Changing the threshold will change the point location on the curve i. Classification is one of the supervised learning approaches in which a new observation needs to be assigned to one of the predetermined classes or categories. The classification accuracy depends on both the classifier and the data types.

MTS approach uses orthogonal array OA experiments to screen the important features. Permanent address of Mahmoud Dystem is as follows: Despite the above-mentioned advantages, weld quality cannot be estimated with high certainty due to factors such as tip wear, sheet metal debris, variation in the power supply; therefore, it is common practice in the autoindustry to add sywtem welds to increase their confidence in the structural integrity of the welded assembly [ 40 ].

To determine the appropriate threshold, loss function approach was proposed by [ 36 ]; however, it is not a practical approach because of the difficulty in specifying the relative cost [ 37 ].

In the case of highly imbalanced data, one-class learning showed good classification results [ 28 ]. Several metrics such as accuracy 14 amhalanobis, error 15specificity 16mahaalanobis 17sensitivity or recall 1819and 20 are used by the research community as comprehensive assessments of classifiers performances.

  ANSI N45.2.11 PDF

Using 1, the inverse of the correlation matrix, the mean, and the sample standard deviation of the featurefor the negative data, respectively, the MD of the positive observations can be calculated.

On the other hand, one-class learning [ 2425 ] used the target class only to determine if the new observation belongs to this class or not.

Unfortunately, MTS lacks a method for determining an efficient threshold for the binary classification. The problem of treating the applications that have imbalance data with the common classifiers leads to bias in the classification accuracy i. The border that separates balance from imbalance data is vague; for example, imbalance ratio, which is the ratio between the major to minor class observations, is taguchl from small values of to 1 to MMTS and the benchmarked algorithms have been evaluated for each of the ten repetitions simultaneously.

Active learning approach is used to handle the problems related to the unlabeled training data. Therefore, in this paper, SVM was selected as one of the benchmarked algorithms to compare with ours; the results showed that SVM classification performance largely degrades with a high imbalance ratio, which supports the previous findings of the researchers more details will be presented in Results.

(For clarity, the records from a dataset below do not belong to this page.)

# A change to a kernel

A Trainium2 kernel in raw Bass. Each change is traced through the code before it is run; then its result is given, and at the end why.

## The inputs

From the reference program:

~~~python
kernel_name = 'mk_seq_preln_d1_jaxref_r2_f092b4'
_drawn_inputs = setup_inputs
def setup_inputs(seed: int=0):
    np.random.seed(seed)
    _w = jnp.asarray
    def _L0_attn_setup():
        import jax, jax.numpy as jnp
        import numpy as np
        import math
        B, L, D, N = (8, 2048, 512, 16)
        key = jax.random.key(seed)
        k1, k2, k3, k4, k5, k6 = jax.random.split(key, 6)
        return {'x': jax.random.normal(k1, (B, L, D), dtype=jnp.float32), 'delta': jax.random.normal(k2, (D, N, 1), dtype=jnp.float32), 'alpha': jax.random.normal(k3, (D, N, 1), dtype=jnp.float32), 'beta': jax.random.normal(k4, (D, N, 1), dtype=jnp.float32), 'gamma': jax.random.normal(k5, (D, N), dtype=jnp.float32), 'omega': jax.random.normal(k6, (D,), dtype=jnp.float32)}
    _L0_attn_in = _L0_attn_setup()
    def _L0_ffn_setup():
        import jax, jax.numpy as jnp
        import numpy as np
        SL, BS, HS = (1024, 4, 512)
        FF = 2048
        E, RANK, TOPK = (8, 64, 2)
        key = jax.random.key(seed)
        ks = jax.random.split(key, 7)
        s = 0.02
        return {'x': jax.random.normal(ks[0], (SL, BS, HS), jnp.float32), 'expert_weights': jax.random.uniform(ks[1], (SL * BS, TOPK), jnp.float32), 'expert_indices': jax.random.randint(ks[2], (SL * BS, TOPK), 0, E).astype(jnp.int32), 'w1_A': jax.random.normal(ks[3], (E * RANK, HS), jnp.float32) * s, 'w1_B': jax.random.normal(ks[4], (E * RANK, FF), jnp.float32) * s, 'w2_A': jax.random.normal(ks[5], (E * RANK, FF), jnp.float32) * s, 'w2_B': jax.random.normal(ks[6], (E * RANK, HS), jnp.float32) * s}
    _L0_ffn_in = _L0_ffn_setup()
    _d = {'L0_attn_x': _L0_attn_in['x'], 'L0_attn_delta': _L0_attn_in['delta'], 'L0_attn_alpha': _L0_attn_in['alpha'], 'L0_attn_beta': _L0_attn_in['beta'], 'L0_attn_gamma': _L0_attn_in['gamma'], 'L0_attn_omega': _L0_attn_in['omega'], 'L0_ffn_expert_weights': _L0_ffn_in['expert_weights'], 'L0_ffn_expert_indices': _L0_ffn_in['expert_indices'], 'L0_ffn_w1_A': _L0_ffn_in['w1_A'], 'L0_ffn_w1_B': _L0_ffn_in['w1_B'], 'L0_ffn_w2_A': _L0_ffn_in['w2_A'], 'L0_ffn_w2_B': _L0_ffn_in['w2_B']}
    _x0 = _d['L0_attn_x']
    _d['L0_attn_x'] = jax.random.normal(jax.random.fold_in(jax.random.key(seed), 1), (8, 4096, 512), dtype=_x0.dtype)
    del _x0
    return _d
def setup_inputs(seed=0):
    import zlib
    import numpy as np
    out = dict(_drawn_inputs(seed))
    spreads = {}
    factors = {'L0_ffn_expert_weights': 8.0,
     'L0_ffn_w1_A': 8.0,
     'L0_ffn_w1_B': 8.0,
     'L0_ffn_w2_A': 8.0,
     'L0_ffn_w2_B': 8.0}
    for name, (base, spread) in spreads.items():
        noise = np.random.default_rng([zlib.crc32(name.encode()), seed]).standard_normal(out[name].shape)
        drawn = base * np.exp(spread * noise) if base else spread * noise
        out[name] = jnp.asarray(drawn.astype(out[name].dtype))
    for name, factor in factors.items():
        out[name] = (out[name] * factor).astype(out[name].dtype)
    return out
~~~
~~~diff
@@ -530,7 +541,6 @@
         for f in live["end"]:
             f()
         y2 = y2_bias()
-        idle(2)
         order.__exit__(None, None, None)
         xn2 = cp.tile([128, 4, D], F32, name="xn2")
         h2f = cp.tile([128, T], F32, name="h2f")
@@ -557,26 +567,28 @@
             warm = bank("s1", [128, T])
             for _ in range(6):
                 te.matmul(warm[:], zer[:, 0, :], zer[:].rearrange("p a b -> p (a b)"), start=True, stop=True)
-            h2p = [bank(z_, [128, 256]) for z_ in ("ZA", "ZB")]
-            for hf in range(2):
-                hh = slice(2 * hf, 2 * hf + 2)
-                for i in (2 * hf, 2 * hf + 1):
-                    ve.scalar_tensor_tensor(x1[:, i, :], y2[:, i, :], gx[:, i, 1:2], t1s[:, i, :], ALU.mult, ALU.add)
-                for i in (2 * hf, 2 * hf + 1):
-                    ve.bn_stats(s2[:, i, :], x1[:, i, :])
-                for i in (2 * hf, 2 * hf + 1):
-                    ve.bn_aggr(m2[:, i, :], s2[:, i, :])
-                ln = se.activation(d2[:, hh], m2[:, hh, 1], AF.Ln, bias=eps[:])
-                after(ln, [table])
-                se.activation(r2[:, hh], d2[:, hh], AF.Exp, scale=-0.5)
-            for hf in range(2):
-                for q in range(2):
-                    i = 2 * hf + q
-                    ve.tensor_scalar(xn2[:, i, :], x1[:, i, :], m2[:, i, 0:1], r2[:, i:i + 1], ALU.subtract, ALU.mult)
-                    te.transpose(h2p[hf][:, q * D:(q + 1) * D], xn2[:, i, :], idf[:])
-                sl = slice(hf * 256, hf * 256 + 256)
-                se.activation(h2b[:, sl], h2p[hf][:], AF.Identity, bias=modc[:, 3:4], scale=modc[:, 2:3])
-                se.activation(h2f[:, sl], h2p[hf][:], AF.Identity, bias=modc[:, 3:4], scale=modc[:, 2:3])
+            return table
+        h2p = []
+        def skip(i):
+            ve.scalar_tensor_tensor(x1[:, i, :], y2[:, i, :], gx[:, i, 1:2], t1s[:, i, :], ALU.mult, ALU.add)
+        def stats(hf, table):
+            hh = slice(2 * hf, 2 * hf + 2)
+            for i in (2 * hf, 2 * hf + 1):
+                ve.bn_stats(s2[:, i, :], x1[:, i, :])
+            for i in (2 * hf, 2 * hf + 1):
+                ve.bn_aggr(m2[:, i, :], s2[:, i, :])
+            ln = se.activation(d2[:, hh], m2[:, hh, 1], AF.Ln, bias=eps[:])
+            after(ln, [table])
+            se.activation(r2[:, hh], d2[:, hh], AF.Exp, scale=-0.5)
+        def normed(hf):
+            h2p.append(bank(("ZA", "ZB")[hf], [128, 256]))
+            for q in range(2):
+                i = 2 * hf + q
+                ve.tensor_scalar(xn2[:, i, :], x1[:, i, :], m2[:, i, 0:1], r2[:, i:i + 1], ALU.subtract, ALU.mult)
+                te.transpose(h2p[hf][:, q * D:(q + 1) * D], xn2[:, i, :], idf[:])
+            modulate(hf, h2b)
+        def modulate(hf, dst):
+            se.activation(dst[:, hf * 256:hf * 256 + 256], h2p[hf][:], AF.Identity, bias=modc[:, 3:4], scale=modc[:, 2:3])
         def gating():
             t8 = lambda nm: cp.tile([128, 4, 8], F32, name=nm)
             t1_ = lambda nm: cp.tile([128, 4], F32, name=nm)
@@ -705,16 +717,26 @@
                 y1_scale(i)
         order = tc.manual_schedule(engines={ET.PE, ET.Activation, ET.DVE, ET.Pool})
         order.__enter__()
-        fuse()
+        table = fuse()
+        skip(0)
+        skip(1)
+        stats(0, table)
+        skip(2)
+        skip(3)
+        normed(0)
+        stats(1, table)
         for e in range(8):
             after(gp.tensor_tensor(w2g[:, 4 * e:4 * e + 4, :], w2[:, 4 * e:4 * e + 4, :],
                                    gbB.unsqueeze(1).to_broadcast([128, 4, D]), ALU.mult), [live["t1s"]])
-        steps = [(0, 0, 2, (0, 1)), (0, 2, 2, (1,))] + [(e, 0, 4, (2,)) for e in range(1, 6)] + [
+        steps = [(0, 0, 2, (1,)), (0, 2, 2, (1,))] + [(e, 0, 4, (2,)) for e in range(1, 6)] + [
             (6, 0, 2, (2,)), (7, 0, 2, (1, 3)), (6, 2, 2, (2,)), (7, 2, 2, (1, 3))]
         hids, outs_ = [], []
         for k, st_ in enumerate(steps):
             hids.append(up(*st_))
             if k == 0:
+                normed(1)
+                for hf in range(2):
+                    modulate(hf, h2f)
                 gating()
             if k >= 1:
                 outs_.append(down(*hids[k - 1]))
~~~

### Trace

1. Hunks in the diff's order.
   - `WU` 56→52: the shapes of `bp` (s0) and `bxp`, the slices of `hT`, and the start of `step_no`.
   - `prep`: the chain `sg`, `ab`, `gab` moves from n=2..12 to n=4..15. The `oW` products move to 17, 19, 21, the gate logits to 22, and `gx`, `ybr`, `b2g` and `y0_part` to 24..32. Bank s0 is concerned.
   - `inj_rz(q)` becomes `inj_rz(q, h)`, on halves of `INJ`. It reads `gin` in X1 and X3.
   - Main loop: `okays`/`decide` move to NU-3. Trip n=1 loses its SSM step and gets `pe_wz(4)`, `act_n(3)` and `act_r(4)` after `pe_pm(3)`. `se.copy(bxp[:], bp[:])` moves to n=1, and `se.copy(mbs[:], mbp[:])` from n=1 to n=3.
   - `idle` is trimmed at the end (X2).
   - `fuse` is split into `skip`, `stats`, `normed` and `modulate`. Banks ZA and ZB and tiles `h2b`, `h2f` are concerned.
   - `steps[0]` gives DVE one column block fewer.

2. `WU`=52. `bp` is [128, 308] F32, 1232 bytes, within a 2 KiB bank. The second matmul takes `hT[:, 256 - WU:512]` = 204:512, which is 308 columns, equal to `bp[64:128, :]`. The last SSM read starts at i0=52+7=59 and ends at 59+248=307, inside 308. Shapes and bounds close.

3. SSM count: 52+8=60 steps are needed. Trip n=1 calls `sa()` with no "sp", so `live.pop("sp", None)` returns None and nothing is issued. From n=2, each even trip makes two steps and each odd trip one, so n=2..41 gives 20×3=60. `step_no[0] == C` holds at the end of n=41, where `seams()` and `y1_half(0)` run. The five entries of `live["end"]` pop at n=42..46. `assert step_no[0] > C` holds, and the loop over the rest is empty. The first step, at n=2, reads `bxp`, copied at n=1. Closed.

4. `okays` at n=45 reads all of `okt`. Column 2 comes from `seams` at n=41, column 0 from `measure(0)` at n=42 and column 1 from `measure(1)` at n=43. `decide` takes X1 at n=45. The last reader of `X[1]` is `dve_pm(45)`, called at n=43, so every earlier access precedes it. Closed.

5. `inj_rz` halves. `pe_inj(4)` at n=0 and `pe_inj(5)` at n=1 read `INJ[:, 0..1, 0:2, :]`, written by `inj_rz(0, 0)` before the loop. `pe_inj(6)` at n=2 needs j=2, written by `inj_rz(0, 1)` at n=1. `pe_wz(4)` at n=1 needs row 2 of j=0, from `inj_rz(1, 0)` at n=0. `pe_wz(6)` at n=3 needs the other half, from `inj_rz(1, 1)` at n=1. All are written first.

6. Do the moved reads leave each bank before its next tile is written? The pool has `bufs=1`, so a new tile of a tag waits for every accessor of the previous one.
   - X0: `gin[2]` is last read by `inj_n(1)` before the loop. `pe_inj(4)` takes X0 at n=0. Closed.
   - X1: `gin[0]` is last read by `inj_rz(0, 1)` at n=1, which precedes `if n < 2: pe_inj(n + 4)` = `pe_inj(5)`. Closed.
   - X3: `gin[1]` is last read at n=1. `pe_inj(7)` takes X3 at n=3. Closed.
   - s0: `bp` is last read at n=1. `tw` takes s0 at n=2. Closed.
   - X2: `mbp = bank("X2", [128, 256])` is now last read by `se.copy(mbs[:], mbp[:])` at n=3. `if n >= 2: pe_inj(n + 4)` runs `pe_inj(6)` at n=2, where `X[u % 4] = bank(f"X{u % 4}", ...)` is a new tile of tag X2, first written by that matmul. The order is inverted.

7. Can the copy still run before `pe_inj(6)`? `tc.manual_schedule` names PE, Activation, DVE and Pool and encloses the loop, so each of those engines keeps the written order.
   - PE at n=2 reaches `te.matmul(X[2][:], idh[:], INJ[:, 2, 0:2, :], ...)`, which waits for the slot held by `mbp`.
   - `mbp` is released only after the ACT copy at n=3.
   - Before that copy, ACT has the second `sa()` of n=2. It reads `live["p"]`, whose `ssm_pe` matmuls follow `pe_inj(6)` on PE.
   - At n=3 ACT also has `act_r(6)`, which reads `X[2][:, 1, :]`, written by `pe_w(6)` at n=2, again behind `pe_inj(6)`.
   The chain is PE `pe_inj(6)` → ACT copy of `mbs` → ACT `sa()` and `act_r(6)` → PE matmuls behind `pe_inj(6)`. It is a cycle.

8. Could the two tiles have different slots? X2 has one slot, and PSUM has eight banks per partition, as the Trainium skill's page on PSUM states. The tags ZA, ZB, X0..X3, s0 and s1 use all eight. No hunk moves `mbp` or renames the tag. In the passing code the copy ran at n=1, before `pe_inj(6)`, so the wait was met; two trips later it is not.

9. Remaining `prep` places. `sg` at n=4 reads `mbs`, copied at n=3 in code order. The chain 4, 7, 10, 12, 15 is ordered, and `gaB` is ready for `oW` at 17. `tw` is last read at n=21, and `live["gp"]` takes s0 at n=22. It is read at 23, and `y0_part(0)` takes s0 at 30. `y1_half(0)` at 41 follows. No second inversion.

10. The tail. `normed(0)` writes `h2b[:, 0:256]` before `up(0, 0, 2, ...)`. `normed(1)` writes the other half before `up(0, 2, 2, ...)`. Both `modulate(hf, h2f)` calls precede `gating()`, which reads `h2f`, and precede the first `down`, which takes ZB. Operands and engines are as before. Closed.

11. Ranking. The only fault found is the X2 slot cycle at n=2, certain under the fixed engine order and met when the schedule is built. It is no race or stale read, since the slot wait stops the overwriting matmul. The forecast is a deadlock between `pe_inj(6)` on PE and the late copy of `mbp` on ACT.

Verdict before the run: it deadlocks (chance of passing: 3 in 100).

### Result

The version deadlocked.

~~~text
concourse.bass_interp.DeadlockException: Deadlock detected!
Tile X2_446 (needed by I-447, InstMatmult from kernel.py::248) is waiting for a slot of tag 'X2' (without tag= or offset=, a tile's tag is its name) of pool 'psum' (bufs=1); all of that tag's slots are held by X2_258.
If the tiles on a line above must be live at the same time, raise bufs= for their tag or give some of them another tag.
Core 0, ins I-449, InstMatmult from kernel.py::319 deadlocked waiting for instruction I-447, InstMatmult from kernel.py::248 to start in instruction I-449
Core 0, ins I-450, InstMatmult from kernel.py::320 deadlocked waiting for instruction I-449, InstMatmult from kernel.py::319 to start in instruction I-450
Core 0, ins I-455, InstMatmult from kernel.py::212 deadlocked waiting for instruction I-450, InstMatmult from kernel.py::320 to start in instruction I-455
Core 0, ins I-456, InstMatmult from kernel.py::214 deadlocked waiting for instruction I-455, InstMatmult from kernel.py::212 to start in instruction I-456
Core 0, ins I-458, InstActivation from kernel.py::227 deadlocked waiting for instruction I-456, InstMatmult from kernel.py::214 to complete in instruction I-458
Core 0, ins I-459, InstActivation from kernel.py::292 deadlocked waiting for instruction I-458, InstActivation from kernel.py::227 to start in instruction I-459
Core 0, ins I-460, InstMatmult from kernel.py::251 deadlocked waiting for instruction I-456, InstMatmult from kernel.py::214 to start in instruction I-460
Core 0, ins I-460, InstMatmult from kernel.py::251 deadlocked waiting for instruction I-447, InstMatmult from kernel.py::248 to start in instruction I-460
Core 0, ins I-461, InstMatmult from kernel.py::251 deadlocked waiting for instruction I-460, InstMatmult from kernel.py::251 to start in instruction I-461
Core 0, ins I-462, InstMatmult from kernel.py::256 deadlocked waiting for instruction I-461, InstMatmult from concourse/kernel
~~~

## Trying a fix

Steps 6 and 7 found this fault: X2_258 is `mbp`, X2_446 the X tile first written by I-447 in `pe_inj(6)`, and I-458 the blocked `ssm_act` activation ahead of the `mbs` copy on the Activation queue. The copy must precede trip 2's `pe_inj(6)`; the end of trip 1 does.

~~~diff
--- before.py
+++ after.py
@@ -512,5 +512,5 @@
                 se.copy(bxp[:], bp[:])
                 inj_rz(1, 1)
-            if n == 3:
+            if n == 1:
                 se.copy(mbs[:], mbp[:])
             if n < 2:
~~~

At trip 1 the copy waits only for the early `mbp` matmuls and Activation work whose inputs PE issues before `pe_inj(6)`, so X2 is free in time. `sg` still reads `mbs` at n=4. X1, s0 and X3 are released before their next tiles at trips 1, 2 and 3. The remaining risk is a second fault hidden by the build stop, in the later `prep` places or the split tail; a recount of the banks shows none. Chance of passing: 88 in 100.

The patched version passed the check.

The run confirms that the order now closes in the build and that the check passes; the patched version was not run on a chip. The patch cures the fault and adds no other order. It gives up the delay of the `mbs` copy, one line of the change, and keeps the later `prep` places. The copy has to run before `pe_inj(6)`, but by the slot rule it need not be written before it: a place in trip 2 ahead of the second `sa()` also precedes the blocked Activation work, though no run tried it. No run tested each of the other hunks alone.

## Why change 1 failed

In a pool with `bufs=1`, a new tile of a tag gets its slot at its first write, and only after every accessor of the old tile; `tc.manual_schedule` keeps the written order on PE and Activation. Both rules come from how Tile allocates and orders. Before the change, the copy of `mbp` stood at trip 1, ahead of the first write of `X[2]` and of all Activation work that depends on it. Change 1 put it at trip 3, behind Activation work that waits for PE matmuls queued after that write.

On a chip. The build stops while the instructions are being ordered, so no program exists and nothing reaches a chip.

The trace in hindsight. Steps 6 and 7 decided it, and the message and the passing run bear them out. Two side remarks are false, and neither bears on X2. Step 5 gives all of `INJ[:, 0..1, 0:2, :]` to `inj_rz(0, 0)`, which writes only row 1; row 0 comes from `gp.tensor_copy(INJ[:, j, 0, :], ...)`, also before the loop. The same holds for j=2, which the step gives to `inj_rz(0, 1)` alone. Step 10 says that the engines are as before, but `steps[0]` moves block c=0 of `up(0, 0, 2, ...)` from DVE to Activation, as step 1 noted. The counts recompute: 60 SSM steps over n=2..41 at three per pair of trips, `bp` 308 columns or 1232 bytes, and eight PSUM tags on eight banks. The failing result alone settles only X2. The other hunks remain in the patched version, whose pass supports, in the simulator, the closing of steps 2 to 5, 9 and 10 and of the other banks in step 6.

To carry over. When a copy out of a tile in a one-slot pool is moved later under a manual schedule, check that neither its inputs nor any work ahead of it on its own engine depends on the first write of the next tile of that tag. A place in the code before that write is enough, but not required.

The case results emphasize that the MMTS is one of the most suitable classifier algorithms when there is a high imbalance ratio. Knowing the cost matrices in most cases is practically difficult. To handle the imbalance data, determining many minimal supports for different classes to present their varied recurrence is required [ 23 ]. Support Vector Machines SVMs showed good classification results for slightly imbalanced mahalanobia [ 15 ], while for highly imbalanced data researchers [ 1617 ] reported poor performance classification results, since SVM try to reduce total error, which will produce results shifted towards the negative majority class.

In this context, it can be seen that accuracy and error rate metrics are biased towards one class on behalf of the other. Accordingly, the datasets were selected related to this criterion i. Finally, MMTS was the least performance among the classifiers for the car dataset.

Unfortunately one of the bit falls for using this approach is that it can be computationally expensive [ 30 ].